Desde então, o surto localizado transformou-se em epidemia e, em três meses, alcançou o assustador status de pandemia. No dia 11 de março de 2020, a Organização Mundial de Saúde declarou oficialmente o denominado COVID-19 (SARS- CoV-2) como sendo de transmissão global e comunitária, num rastro já não mais possível de detectar – e de conter.
Num mundo tão conectado e globalizado, não demorou muito para a pandemia tocar solos Latino Americanos, tendo sido o primeiro caso oficialmente notificado nas Américas dia 21 de janeiro de 2020 nos Estados Unidos, 4 dias depois no Canadá e, na América Latina propriamente dita, no dia 26 de fevereiro, no Brasil, no auge do carnaval, justamente num dos períodos com mais aglomeração do ano, o que é um cenário bastante relevante, haja vista tratar-se de um vírus de alta transmissibilidade pelo contato com mucosas, gotículas e, como alguns estudos sugerem, pelo ar estático (aerossóis).
A partir daí, considerando a problemática pelas quais outros países já estavam passando em face da pandemia desenfreada e do colapso nos sistemas de saúde do mundo todo, inclusive de países detentores de sistemas de saúde melhores que os da América Latina, como França, Itália e Espanha, deu-se início a uma corrida contra o tempo, no sentido de, na falta de uma vacina a curto prazo ou de um tratamento eficaz de cura, diminuir a curva de contaminação, achando o pico e poupando o abarrotamento dos (poucos) leitos de UTI, para o que necessitariam.
A propaganda pela adesão voluntária da quarentena, no entanto, esbarrou no cenário de extrema desigualdade social da América Latina: afinal, como pedir para um chefe de família, que não possui uma renda estável tampouco suficiente para abastecer o seu lar por 15 dias, ficar em casa? O dilema entre ficar em casa e conseguir comida e pagar as contas então, nos países Latinos, escancarou o problema histórico da pobreza, da informalidade e da concentração de renda.
Isto, somado a demora, por parte dos governos, desabastecidos por anos e anos de desvio de dinheiro e corrupção, em dar suporte assistencial econômico para incentivar a quarentena – até então a única forma de conter a contaminação em massa – , resultou num baixo índice de isolamento social; no Brasil, especialmente, o maior país da região, até maio de 2020 não ultrapassou a casa dos 50%, distante da meta ideal de 70% recomendado pelas autoridades sanitárias internacionais e especialistas no assunto.
Num efeito dominó, o que mais se temia começou a acontecer: a curva crescente de infecções, de forma vertiginosa em muitos países, colapso nos sistemas de saúde locais e muitas, muitas mortes, mais e mais rápidas do que se imaginava.

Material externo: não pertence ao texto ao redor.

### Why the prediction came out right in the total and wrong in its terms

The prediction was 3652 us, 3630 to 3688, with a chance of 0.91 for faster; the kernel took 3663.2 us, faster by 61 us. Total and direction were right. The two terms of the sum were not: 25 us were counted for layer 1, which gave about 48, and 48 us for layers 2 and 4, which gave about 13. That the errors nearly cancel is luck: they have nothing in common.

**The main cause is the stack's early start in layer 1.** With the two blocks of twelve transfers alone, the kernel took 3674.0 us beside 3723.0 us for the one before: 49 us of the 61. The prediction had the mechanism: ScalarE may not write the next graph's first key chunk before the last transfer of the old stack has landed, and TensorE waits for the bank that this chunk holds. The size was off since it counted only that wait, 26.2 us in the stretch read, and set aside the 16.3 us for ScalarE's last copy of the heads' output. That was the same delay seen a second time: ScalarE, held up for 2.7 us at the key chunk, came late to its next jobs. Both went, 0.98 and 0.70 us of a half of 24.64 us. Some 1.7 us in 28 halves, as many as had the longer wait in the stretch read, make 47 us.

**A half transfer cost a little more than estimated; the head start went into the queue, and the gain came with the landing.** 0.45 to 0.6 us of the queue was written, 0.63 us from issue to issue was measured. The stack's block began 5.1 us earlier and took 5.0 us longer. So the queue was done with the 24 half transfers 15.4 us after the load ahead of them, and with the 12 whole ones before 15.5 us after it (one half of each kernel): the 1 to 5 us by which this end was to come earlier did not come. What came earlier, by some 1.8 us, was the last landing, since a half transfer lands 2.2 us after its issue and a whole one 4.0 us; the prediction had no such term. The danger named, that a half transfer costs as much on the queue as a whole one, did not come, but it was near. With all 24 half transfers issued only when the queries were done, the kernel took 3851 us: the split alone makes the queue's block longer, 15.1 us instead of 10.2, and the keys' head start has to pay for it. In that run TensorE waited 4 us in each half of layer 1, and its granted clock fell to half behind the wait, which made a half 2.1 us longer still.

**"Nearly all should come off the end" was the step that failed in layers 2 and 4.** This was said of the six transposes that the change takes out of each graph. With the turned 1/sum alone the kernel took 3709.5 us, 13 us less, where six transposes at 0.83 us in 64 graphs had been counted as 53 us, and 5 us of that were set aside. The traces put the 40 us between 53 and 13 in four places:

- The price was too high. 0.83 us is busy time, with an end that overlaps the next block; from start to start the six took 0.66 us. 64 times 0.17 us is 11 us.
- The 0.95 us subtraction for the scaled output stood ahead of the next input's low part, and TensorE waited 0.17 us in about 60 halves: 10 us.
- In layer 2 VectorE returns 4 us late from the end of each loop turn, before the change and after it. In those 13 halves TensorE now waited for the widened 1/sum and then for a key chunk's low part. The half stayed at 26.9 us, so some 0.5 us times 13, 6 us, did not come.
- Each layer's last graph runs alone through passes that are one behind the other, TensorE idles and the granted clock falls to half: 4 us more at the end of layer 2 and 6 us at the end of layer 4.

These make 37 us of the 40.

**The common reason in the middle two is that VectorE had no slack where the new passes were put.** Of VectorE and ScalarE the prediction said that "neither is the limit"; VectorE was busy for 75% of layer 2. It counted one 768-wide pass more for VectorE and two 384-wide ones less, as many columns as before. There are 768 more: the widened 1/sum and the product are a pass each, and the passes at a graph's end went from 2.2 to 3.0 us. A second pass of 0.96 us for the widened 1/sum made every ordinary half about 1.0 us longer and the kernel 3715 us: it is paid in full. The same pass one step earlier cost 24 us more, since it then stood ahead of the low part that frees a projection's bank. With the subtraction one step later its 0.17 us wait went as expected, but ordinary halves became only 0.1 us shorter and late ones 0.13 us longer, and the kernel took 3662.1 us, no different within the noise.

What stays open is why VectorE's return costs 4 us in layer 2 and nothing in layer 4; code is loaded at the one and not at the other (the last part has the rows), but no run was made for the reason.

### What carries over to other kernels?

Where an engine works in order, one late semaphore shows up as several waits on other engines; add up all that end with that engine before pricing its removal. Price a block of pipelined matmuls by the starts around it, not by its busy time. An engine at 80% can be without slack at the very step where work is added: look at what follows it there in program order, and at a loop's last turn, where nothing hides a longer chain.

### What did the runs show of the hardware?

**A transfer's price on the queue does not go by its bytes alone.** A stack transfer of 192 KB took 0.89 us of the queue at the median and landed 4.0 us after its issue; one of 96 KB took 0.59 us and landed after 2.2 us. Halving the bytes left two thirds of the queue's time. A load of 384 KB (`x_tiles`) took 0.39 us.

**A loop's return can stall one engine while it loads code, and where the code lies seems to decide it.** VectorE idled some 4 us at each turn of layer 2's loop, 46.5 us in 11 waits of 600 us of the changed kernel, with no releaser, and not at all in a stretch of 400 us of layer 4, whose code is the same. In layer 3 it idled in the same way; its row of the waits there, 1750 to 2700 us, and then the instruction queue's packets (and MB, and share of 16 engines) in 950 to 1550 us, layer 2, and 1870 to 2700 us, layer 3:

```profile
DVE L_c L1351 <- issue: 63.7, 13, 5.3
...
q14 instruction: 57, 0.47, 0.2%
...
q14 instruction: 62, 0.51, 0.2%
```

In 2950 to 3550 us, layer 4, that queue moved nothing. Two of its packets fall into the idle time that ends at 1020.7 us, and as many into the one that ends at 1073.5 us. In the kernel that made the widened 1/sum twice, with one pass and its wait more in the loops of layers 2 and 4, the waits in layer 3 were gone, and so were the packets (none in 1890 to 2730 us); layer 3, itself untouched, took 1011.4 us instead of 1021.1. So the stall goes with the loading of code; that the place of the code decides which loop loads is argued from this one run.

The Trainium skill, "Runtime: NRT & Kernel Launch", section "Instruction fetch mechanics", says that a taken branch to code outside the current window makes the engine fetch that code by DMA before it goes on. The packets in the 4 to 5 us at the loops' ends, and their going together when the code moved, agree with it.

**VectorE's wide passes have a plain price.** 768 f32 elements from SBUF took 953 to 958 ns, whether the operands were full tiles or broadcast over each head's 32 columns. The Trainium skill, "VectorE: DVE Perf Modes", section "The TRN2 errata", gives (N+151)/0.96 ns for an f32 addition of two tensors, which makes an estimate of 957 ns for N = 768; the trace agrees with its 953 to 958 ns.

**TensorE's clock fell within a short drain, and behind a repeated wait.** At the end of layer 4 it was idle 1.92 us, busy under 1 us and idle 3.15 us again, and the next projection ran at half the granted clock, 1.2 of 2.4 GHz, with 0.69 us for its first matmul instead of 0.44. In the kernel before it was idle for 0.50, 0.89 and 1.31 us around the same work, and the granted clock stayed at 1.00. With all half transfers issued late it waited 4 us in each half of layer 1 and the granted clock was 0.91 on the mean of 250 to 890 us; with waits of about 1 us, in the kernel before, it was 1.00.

O primeiro país da região a sofrer o colapso foi o Equador, registrando que 1/3 da população da cidade de Guayaquil, a segunda maior do país, chegou a contrair o vírus, num universo de 2,7 milhões de pessoas. Guayaquil é uma cidade portuária, o que explica a rota que o vírus tomou e porque foi uma das mais afetadas.

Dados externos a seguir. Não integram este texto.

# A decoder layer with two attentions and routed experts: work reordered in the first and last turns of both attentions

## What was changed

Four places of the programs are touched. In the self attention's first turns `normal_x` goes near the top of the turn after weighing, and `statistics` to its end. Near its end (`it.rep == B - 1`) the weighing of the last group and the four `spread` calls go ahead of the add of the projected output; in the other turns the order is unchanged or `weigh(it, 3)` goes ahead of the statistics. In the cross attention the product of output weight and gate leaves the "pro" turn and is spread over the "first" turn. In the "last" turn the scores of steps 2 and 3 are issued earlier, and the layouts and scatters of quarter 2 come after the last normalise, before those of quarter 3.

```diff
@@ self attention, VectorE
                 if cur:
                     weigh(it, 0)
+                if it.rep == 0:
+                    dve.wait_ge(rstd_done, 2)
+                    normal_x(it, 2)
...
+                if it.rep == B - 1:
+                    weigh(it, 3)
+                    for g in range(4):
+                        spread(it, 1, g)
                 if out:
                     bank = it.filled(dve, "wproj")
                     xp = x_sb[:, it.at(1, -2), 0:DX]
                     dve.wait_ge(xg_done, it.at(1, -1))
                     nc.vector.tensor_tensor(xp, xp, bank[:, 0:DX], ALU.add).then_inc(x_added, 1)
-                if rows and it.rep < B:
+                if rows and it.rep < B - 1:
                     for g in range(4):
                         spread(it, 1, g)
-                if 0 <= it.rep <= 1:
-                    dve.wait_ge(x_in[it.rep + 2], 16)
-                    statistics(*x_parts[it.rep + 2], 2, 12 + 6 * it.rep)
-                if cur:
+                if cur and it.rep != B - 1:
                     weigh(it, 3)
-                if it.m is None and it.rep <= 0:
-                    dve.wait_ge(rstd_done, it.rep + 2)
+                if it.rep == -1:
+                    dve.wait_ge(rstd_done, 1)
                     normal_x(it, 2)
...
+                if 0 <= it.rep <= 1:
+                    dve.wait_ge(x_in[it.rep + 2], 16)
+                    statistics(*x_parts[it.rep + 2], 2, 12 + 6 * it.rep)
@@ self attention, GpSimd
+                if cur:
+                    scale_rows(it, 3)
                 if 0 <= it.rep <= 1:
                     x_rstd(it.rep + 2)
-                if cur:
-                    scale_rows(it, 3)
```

Presenciamos as cenas de horror que os Equatorianos viveram, registradas por vídeos amadores e pela imprensa local. Corpos empilhados nas ruas, pessoas agonizando na frente de hospitais superlotados, famílias sem conseguir enterrar seus entes queridos, por não haver mais vagas nos cemitérios e, o pior: corpos desaparecidos ou trocados, aumentando a angústia de perder um membro da família ou um amigo, não poder se despedir com um velório normal e nem poder ter a certeza se está enterrando o corpo certo. Um cenário que parece ter saído de um filme apocalíptico, mas que se repetiu em outros lugares da região, inclusive no Brasil, na cidade de Manaus, ao norte do país, no coração da Amazônia.
Diante do que ocorreu no Equador, e mesmo nos Estados Unidos que, com toda a estrutura chegou a registrar quase 5 mil mortes em um único dia (em 17/04/20), os outros países da região começaram a adotar medidas mais rígidas para frear o avanço da pandemia. Chile e Argentina, por exemplo, impuseram multa a quem desobedecesse a ordem de sair apenas para atividades essenciais. O Peru decretou rodízio de circulação entre homens e mulheres, considerando a vulnerabilidade e o aumento de índices de violência doméstica, índice este que também aumentou no Brasil e no México. A Colômbia chegou ao extremo de punir com prisão, em praça pública, os que insistiram em sair sem comprovação de necessidade.
Os auxílios econômicos, embora tardios e insuficientes, também foram implementados, uns mais robustos, como na Argentina, onde foi anunciada a ajuda de um salário mínimo, e uns bastante aquém de suprir necessidades básicas, como no Brasil, onde depois de muita discussão entre legislativo e executivo, chegou-se ao valor de R$600,00 (seiscentos reais), quando o salário mínimo vigente era de pouco mais de mil reais.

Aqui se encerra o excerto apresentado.